March 2014: Facebook hires The Wall Street Journal’s Liz Heron
Schiller’s counterpart at Facebook was former Wall Street Journal emerging media editor Liz Heron, whom Facebook hired to build and manage its partnerships with news organizations. Such a role has likely become essential for Facebook as it attempts to convince publishers about its Instant Articles initiative. Heron is still at Facebook.
August 2014: Apple Hires AnandTech’s Anand Lal Shimpi
Veteran tech journalist Anand Lal Shimpi, who launched gadget site AnandTech in 1997, hung up his blogging hat to join Apple last summer. Shimpi, who has been at Apple six months, has been silent on his role at the company, which his LinkedIn page simply lists as “something fun.”
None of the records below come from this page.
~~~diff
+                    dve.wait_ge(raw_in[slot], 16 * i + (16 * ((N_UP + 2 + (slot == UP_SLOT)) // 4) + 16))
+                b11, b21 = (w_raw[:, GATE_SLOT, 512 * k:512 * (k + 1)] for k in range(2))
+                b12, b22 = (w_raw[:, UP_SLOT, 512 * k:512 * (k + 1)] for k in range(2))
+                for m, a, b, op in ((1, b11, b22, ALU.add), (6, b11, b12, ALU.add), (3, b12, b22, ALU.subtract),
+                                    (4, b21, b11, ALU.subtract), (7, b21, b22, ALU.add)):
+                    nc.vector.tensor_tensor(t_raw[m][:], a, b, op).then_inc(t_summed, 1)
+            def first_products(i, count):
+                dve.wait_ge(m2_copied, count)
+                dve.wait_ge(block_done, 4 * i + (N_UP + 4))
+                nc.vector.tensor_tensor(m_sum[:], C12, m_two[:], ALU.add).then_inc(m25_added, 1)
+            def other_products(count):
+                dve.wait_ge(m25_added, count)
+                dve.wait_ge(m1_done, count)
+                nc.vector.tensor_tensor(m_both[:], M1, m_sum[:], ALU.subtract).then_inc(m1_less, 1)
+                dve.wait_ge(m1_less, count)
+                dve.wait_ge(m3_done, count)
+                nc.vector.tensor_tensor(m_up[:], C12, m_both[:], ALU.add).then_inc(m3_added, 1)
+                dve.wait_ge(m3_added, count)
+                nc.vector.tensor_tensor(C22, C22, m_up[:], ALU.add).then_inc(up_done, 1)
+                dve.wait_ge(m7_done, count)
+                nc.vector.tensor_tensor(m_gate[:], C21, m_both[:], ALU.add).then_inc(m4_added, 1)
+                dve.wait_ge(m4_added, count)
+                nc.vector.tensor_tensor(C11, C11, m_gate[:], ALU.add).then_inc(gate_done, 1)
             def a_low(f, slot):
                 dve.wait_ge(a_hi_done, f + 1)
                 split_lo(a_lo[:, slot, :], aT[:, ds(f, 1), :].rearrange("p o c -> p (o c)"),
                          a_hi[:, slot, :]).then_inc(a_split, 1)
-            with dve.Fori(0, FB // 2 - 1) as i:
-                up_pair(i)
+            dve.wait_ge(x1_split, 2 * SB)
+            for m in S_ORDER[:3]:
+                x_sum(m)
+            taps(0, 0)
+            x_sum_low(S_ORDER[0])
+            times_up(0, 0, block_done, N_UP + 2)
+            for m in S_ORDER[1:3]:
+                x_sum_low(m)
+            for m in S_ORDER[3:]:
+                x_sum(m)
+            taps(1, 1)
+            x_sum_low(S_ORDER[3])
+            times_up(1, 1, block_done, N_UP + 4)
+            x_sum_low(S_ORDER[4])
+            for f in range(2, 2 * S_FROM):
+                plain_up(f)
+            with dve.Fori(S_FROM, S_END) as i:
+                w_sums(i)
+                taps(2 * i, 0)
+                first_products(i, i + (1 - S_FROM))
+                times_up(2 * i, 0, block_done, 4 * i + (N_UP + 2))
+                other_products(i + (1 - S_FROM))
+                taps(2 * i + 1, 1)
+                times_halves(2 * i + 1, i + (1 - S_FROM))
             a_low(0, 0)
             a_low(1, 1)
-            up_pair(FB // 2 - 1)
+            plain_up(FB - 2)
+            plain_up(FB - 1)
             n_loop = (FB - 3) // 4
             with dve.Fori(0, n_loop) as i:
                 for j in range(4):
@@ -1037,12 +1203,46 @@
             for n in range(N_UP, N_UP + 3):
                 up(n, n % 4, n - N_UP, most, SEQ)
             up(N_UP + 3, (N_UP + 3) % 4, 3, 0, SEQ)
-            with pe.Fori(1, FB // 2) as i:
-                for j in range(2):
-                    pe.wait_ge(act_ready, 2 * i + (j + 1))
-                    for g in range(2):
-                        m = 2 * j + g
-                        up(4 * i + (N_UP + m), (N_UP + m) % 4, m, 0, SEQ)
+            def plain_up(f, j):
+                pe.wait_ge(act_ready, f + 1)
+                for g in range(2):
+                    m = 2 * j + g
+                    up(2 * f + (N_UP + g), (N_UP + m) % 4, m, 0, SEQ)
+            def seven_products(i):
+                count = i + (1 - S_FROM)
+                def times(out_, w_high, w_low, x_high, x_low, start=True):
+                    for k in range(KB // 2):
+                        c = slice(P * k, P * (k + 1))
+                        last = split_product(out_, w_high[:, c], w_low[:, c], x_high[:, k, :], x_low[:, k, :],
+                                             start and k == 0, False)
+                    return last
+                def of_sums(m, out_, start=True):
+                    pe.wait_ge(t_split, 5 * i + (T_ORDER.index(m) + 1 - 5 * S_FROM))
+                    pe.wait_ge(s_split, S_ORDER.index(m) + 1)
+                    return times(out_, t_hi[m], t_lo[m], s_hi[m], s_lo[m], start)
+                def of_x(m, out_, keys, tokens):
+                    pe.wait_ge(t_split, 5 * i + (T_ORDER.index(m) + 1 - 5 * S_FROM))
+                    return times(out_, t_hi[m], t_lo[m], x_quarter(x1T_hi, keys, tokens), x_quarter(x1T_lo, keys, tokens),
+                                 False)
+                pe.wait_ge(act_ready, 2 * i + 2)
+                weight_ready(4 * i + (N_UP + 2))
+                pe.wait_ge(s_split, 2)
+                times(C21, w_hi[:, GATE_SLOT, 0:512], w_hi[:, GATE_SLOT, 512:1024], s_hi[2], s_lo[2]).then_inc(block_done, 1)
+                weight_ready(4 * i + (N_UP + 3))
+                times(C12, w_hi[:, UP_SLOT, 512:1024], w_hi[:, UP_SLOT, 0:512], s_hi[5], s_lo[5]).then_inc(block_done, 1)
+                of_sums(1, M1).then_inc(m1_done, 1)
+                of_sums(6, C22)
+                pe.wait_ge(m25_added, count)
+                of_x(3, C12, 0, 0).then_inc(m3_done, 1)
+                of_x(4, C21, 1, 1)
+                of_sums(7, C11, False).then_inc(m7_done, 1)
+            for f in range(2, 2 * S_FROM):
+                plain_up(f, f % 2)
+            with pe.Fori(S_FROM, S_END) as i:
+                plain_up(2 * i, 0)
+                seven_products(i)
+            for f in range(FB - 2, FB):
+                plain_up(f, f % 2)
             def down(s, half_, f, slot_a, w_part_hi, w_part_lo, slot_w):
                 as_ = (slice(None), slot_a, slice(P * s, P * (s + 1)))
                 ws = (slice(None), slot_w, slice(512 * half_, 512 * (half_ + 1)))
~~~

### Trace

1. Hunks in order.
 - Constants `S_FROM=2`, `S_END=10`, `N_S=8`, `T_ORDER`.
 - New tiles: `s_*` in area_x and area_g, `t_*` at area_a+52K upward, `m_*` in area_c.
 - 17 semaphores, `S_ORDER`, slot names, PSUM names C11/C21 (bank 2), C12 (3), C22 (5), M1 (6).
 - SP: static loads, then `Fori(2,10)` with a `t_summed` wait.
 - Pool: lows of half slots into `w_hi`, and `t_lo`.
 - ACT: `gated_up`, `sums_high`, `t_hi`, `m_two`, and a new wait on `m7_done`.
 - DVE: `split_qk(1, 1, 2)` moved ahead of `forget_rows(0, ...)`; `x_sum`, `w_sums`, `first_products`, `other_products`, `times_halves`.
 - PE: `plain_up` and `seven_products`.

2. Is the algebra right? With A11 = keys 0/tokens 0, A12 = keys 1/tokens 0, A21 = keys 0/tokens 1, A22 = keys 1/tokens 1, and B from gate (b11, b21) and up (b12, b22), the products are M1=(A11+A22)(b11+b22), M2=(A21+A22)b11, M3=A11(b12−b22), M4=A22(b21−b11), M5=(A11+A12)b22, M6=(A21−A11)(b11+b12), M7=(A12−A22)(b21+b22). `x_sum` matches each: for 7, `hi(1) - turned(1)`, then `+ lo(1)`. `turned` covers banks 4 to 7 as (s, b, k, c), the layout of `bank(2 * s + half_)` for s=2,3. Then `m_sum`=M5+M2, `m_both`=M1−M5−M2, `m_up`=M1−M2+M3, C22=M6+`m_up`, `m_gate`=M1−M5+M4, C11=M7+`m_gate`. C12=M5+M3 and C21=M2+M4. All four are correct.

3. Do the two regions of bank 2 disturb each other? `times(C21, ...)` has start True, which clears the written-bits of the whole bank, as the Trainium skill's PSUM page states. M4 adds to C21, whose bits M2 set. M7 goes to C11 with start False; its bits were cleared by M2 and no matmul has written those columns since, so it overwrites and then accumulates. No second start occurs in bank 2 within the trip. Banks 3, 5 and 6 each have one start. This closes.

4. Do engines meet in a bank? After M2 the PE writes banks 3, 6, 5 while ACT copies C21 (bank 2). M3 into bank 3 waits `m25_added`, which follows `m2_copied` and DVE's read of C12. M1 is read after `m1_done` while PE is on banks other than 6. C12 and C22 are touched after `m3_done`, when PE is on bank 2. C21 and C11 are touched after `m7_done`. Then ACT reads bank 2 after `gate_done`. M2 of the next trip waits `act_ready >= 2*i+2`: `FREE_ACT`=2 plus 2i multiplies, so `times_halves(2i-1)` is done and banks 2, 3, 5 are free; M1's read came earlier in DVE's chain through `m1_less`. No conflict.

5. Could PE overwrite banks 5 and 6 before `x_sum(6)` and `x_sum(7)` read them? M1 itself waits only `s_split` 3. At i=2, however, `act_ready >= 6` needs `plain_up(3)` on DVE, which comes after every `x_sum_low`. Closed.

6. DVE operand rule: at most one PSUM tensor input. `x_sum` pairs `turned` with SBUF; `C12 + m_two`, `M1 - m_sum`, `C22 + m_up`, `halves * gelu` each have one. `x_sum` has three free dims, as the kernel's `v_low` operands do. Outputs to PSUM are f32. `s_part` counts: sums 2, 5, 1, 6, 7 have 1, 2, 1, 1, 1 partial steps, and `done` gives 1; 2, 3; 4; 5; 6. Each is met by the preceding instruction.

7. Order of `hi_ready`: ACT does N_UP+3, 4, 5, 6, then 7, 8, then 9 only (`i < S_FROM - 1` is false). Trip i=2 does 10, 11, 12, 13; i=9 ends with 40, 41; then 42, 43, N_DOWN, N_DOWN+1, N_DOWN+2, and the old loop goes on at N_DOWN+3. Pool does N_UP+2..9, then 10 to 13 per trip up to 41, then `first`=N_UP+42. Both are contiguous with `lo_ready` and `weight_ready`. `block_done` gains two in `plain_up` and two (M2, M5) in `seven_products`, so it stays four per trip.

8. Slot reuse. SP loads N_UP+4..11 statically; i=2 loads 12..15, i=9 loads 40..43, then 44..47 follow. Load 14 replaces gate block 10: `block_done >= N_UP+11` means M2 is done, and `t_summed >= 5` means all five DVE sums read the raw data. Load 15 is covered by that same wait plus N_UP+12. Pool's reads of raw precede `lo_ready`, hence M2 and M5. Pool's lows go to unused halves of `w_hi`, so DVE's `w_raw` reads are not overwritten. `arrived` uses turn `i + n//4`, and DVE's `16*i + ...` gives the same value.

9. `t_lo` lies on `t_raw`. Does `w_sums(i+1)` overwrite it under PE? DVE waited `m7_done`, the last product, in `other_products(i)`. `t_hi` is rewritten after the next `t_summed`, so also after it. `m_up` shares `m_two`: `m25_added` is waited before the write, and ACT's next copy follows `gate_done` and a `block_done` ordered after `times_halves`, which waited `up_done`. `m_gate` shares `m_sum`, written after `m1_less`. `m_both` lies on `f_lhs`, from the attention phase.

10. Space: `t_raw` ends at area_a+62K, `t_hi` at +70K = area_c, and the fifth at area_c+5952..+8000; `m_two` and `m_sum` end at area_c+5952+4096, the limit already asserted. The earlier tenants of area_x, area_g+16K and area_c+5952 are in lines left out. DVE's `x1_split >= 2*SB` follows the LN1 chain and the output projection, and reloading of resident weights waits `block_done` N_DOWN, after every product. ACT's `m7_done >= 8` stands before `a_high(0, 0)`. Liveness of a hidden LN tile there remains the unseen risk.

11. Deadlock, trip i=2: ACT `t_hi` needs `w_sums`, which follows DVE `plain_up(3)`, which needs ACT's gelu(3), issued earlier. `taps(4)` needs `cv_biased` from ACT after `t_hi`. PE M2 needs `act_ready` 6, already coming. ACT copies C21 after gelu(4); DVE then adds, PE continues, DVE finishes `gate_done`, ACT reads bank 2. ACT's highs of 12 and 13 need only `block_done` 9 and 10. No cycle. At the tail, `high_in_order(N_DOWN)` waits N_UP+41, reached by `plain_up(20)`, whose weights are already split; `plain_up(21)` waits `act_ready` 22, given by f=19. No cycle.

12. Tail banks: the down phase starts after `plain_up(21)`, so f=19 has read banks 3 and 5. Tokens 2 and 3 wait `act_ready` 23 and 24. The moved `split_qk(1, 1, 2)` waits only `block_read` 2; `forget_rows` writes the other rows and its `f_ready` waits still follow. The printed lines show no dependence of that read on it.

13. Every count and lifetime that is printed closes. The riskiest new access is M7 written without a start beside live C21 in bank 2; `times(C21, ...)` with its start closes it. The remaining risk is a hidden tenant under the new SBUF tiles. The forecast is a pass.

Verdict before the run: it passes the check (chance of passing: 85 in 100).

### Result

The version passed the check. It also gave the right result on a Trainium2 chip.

November 2014: Snapchat hires The Verge’s Ellis Hamburger
Snapchat, eager to create its own original content, has made a variety of editorial hires over the last year. Ellis Hamburger, former mobile apps and social media editor at the Verge, was one of the most notable. Hamburger, who frequently covered Snapchat in his reporting (“Real talk: the new Snapchat brilliantly mixes video and texting”) is still at the company.
January 2015: Rap Genius hires The New Yorker’s Sasha Frere-Jones
One of the more head-scratching digital media moves came in January, when lyrics annotation site Genius hired longtime New Yorker pop music critic Sasha Frere-Jones to be its executive editor of music. Frere-Jones said he was attracted to Genius because of its ability to house multiple, often conflicting interpretations of lyrics, which he said enables new kind of criticism.
February 2015: Apple hires BBC Radio 1 DJ Zane Lowe
Apple’s May 2015 acquisition of music-streaming service Beats has yet to bear fruit, but Apple has been keeping busy behind the scenes. Earlier this year, it hired BBC Radio 1 DJ Zane Lowe to lead an unnamed project within the company. The most plausible prediction is that Lowe ends up curating playlists and interviewing musicians for Apple’s own music service.